We found this economic push for “build, build, build,” as President Rodrigo Duterte terms it—as articulated in the public-private partnership projects forum of the Center for Philippine Futuristics Studies and Management last week—as the answer to the pressing extreme poverty issues of the Philippines and the entire Asean.

On the PPP pipeline here are 35 projects, ranging from rehabilitation and expansion of our national railway lines to connect most of the major islands to airports, seaports, special manufacturing zones and reclamation of parts of the Manila Bay, amounting to some P426.10 billion. Timeline: to be finished during the remaining term of Duterte (and probably a year more beyond).

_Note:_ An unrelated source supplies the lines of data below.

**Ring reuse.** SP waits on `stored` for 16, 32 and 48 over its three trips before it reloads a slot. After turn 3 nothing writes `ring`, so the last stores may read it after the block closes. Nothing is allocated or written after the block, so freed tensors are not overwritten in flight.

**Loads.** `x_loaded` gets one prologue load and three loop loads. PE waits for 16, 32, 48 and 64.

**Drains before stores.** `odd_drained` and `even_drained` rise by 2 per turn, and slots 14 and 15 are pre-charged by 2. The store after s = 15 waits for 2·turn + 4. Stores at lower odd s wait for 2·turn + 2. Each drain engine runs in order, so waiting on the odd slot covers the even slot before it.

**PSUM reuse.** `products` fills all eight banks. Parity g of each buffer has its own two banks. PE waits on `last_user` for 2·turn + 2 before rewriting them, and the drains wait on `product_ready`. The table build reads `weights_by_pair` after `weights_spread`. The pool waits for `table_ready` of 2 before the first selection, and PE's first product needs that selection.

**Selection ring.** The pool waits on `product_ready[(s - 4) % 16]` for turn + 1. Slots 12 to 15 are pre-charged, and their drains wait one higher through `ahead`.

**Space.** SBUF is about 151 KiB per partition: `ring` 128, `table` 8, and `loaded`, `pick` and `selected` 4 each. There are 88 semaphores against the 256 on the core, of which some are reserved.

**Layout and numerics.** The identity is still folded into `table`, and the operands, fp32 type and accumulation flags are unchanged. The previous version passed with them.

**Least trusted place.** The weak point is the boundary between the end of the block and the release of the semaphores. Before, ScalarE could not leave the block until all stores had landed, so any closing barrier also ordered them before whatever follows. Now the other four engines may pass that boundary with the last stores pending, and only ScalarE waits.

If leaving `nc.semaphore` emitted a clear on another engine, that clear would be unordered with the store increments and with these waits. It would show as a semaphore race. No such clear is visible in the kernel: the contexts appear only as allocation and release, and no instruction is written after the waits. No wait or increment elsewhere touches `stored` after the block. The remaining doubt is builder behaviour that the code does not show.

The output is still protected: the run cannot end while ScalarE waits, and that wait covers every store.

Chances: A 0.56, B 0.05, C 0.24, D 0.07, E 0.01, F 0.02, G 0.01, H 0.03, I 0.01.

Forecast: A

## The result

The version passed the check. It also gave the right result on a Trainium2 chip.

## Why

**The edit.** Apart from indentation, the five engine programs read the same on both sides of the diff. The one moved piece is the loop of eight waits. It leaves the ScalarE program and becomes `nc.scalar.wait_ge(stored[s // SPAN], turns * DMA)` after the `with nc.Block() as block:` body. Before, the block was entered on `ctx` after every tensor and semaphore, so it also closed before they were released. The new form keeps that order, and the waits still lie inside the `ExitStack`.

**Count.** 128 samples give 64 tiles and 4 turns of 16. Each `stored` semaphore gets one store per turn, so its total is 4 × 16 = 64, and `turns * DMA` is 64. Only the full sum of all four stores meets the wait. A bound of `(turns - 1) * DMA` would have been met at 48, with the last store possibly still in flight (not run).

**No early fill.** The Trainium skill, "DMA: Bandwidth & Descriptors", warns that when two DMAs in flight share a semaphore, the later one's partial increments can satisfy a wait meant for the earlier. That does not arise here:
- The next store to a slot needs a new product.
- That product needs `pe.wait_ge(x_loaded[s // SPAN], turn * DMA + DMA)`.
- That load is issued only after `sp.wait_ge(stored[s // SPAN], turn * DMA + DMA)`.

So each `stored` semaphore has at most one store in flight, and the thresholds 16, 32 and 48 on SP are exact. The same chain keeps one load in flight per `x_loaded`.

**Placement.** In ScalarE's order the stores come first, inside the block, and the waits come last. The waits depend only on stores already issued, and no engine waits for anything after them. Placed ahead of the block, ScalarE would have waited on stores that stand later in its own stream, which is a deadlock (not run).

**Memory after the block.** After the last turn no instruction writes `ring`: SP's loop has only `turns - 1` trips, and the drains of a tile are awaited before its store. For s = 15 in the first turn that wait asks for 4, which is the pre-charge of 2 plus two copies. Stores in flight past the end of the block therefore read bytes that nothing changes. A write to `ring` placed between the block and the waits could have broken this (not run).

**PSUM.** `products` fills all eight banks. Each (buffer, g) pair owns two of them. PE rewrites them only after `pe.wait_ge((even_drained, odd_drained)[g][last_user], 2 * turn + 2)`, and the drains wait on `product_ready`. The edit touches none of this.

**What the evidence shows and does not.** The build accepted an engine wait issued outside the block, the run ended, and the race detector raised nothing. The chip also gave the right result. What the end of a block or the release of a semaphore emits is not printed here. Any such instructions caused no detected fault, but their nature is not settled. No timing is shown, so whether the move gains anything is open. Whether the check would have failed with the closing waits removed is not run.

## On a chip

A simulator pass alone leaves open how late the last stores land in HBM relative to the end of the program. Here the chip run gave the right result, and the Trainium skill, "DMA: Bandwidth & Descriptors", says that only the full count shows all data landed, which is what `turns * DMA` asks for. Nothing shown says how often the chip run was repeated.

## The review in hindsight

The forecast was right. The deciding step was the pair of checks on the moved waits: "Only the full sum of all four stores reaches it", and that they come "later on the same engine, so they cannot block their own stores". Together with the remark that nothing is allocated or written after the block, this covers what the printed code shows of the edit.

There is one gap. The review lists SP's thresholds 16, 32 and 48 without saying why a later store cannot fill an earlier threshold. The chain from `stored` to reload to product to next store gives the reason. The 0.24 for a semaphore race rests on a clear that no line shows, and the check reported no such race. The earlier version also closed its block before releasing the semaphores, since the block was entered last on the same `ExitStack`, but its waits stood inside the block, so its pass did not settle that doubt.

Construction undertakings like the PPP have its beneficial multiplier impact on the total economy because of the capacity to generate at least 100 employment opportunities for every peso invested in the projects. This should easily push the NEDA projected growth rate from five to seven percent annually for the next decades.

This is clearly the reason the international financial/credit and economic rating institutions like Standard and Poor, Fitch, the World Bank and the Hong Kong Shanghai Banking Corp. have figured that the 10 Asean members will be the world’s fastest growing region—and the Philippines will lead it with about seven percent of GDPP annual growth rate.

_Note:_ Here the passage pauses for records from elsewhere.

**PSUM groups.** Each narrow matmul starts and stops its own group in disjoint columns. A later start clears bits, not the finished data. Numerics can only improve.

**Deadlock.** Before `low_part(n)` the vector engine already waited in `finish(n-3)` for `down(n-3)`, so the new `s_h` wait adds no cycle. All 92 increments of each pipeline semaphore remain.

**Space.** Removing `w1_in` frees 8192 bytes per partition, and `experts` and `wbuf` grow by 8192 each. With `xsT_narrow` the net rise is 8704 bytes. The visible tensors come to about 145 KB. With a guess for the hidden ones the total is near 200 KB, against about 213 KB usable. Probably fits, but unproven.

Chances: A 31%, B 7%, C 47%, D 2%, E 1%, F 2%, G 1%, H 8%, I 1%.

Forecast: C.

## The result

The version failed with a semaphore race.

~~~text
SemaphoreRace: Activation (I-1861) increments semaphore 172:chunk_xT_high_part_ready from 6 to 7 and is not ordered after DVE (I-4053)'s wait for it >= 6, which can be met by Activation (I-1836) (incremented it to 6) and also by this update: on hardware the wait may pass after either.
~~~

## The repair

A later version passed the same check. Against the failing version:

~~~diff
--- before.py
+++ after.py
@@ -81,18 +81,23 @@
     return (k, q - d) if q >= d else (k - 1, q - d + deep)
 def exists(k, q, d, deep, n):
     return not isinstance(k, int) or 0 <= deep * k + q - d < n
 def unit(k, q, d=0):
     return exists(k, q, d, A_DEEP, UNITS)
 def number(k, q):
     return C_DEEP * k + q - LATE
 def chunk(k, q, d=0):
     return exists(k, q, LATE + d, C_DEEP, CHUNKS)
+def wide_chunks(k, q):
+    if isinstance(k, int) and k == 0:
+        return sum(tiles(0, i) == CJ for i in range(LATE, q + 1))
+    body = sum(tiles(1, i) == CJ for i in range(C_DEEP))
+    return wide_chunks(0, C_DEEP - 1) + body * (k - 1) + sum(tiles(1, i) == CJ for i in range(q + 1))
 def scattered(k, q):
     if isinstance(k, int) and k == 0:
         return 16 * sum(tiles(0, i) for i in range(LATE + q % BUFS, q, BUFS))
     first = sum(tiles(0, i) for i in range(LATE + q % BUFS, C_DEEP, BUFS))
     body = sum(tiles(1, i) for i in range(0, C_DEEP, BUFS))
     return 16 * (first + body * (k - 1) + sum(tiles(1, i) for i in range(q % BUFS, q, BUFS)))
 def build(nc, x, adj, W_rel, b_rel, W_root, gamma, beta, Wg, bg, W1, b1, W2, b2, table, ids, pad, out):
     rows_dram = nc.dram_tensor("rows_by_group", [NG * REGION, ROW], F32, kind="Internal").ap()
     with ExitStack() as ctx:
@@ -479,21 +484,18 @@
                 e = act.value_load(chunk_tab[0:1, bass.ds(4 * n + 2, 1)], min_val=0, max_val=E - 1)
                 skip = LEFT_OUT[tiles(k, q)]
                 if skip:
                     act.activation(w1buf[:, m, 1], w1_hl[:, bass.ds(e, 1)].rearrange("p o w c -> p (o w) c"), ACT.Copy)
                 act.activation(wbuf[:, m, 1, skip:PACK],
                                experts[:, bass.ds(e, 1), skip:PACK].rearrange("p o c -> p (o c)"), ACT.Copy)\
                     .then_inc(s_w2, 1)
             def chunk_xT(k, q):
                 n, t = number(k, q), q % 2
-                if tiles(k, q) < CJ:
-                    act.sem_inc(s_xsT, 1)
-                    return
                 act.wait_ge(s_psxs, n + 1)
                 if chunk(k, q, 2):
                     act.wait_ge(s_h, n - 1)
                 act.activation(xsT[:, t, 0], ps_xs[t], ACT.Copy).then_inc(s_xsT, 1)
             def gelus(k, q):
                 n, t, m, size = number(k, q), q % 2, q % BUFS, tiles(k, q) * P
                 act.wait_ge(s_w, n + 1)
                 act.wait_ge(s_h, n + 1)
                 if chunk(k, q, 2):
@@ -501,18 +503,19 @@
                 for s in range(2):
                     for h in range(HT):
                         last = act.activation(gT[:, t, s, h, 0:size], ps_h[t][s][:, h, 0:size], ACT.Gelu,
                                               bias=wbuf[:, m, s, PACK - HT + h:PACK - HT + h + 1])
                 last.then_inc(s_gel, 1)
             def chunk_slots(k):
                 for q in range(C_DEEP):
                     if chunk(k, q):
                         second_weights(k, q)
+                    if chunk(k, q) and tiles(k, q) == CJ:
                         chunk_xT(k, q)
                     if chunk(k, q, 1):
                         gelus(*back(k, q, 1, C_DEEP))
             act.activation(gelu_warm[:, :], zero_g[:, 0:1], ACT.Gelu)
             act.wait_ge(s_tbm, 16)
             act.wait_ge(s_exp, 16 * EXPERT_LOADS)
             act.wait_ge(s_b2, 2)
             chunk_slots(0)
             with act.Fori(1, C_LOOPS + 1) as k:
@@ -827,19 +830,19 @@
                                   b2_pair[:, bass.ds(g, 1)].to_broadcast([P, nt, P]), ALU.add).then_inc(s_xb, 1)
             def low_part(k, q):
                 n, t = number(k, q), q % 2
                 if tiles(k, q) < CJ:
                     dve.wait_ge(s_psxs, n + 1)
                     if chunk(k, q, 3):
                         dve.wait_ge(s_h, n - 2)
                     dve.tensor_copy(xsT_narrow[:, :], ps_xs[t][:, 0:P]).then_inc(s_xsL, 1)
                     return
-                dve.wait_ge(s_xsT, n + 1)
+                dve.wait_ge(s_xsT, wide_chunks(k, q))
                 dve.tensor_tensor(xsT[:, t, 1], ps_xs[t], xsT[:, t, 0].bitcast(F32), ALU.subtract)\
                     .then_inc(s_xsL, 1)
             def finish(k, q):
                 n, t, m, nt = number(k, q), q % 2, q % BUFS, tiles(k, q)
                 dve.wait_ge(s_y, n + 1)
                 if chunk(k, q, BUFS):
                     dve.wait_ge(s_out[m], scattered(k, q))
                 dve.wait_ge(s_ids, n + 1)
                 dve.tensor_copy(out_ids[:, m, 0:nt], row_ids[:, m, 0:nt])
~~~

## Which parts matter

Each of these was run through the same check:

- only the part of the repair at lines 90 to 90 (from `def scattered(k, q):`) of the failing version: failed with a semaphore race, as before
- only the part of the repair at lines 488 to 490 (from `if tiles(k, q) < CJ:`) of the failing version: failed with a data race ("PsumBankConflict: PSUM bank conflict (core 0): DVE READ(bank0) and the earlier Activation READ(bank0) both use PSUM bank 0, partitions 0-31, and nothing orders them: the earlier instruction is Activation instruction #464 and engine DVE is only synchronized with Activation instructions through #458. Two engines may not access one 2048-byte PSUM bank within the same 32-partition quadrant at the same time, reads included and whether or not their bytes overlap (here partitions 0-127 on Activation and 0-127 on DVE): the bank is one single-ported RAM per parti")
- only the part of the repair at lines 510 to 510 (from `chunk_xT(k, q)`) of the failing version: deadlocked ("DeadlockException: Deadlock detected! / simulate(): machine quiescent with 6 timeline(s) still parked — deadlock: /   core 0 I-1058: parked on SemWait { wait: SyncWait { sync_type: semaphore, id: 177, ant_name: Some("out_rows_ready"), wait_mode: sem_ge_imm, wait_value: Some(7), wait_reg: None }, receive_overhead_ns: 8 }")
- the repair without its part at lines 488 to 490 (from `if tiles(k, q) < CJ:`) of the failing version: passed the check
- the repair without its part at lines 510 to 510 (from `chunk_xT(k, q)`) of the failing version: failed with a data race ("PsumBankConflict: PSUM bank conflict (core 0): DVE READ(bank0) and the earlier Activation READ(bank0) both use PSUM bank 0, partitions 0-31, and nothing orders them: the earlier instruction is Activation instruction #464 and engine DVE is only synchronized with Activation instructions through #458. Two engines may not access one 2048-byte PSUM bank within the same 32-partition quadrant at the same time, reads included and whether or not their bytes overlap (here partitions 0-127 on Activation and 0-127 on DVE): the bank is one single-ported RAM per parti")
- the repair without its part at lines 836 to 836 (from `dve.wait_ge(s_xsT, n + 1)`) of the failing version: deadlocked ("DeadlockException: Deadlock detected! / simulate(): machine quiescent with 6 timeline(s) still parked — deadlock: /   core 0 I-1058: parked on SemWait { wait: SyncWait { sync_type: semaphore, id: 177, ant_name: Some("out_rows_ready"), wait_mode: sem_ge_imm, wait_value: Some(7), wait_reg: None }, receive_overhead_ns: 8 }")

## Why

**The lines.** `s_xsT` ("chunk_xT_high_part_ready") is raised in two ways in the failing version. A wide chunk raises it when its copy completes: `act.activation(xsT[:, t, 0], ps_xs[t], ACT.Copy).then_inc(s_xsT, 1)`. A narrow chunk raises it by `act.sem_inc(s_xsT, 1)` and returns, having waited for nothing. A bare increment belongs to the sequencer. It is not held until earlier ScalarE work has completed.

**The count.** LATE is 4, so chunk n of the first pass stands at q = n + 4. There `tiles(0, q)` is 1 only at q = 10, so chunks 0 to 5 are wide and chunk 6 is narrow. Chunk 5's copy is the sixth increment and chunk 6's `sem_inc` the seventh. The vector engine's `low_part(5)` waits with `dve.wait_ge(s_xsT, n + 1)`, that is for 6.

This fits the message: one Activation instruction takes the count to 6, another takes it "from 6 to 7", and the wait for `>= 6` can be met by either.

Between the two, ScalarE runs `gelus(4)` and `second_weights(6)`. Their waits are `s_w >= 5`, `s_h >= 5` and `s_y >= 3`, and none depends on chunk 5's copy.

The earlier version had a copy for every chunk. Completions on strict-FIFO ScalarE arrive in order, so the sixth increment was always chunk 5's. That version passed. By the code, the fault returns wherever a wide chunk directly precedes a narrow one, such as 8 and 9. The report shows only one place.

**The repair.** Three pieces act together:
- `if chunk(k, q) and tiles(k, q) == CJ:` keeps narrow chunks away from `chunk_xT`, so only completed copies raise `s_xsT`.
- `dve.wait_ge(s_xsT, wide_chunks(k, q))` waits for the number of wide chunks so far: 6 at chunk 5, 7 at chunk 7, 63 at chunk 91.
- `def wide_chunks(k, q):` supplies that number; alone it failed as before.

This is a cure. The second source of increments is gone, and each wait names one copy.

The PPP Center’s deputy executive director Eleazar Ricote, with almost 20 years of PPP years under his belt, said their office is now a one-stop shop for any private enterprise which may want to participate in the PPP, which is bedrocked on the national development plan: AmbisyonNatin 2040 designed to provide a strong economy for the country, comfortable life for every citizen, and a sustainable peaceful future for the next generations.

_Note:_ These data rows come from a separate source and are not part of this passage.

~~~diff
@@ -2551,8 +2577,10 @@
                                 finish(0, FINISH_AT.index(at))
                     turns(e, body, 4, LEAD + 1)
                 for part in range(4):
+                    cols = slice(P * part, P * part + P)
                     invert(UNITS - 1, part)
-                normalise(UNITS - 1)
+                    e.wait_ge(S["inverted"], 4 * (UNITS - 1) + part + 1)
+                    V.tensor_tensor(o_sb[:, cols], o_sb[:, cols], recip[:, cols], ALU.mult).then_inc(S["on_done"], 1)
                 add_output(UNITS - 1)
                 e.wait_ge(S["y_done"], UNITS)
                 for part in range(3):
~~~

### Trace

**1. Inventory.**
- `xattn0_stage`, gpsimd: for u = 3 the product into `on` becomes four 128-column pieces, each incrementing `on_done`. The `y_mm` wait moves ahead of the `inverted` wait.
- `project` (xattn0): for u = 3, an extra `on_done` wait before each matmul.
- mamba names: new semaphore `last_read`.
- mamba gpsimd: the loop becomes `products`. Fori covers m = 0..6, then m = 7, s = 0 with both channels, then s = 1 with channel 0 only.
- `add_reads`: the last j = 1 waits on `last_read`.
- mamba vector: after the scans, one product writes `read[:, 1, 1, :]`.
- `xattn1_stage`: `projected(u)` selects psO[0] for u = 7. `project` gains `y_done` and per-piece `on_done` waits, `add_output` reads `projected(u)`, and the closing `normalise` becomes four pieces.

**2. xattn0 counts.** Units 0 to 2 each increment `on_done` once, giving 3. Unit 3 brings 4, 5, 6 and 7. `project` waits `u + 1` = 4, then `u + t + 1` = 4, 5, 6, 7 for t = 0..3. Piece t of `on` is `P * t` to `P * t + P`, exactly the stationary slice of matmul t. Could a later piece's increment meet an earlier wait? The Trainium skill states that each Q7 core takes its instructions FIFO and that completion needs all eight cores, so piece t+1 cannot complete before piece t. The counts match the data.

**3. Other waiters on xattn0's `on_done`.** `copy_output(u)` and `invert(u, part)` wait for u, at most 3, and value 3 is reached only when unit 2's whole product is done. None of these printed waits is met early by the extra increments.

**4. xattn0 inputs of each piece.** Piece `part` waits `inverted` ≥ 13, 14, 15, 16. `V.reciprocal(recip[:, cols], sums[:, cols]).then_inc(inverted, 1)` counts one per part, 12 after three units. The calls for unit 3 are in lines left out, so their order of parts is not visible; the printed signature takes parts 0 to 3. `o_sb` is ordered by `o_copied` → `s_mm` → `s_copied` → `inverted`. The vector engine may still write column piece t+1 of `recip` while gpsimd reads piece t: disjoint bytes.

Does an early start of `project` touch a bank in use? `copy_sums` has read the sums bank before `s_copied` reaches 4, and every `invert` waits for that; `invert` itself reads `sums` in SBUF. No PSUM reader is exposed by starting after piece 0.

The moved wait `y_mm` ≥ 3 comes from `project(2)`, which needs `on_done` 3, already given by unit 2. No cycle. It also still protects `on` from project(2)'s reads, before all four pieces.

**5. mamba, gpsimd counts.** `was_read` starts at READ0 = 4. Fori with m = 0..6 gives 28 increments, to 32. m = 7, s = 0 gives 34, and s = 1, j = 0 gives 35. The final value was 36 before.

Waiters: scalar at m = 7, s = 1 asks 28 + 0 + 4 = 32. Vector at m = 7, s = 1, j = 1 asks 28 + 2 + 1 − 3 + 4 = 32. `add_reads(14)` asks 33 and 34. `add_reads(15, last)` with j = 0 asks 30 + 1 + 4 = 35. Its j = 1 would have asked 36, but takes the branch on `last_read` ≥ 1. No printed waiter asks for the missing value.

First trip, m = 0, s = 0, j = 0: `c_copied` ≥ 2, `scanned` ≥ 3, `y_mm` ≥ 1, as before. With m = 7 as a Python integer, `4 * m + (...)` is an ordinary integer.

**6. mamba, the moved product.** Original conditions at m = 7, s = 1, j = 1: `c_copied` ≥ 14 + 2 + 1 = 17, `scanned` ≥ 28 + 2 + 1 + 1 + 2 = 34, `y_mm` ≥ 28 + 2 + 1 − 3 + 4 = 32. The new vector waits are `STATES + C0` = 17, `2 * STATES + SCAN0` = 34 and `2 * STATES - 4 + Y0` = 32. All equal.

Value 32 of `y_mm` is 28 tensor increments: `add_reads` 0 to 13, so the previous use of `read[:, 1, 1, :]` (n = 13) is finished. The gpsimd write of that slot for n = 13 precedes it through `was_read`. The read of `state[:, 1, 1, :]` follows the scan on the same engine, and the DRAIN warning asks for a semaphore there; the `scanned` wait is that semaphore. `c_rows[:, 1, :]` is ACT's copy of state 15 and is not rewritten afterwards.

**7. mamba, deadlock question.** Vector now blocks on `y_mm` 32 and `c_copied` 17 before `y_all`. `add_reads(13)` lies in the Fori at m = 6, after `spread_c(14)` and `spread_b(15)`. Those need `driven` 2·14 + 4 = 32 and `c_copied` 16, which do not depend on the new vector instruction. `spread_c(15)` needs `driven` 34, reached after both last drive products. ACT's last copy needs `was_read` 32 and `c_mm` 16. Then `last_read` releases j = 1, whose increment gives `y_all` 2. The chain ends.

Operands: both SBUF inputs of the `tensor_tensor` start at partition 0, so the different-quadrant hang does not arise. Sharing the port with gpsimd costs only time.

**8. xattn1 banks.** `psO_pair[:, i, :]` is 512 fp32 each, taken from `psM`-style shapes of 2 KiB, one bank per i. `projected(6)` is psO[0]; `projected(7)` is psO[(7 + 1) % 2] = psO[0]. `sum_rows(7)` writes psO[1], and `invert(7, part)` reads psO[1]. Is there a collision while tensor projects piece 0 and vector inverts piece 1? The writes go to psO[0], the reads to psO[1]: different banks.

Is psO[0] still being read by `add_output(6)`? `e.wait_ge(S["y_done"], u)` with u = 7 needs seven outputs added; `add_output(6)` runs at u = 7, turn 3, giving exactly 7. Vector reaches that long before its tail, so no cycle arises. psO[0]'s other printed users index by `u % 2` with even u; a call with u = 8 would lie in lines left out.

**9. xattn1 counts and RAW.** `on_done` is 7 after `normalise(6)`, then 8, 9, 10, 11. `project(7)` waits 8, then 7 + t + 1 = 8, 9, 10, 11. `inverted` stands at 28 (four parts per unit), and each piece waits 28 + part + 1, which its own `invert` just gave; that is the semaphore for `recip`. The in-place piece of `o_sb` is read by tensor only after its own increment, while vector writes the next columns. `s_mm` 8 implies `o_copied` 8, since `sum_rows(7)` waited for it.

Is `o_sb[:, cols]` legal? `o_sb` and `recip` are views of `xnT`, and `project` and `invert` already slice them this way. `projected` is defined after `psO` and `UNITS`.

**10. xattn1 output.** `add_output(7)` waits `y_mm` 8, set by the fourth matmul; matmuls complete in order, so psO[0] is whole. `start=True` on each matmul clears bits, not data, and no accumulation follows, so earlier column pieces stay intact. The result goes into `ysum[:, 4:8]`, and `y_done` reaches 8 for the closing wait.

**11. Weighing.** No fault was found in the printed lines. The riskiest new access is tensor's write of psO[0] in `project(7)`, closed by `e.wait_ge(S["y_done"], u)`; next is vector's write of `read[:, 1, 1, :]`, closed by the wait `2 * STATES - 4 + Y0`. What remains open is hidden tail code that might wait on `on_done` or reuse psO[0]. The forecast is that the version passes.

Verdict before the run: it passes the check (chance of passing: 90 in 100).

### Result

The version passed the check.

He warns, however: “There are risks involved which the private participants must effectively manage to be successful. They will own the equities and the project.” The government or the public will facilitate their operations with the appropriate governing rules and linkages with the local government units.

This can be the empowering factor to shift the economy from a consumer-spending driven to an investment-triggered one—something good for the agriculture and fisheries sectors which are the under-employed and most marginalized of our labor groups. They make up 70 percent of our population. The same is true with the Aseam, except for Singapore and Brunei Darussalam.

The Bangko Sentral ng Pilipinas deputy director for economic research, Sittie Butocan, admitted that the PPP program will have the effect of increased money in circulation but assured the forum participants the BSP will monitor the daily developments to “prevent any overheating of the economy. We will stick to our mandated duty of keeping the price fluctuations at manageable levels for economic stability.”

Geopolitically, this is the outcome of the Duterte administration’s independent foreign policy—in short, be a friend of everyone and the enemy of no one. In fact, Japan and India have joined hands in prioritizing this international economic push. They announced last May their Asian-African Growth Corridor (AAGC) in partnership with the Economic Research Institute for Asean and East Asia.

The AAGC will work for enhancing capacities and human capital skills from India to Japan, qualify infrastructure and institutional connectivity, promote development and cooperation projects and push for people-to-people partnership.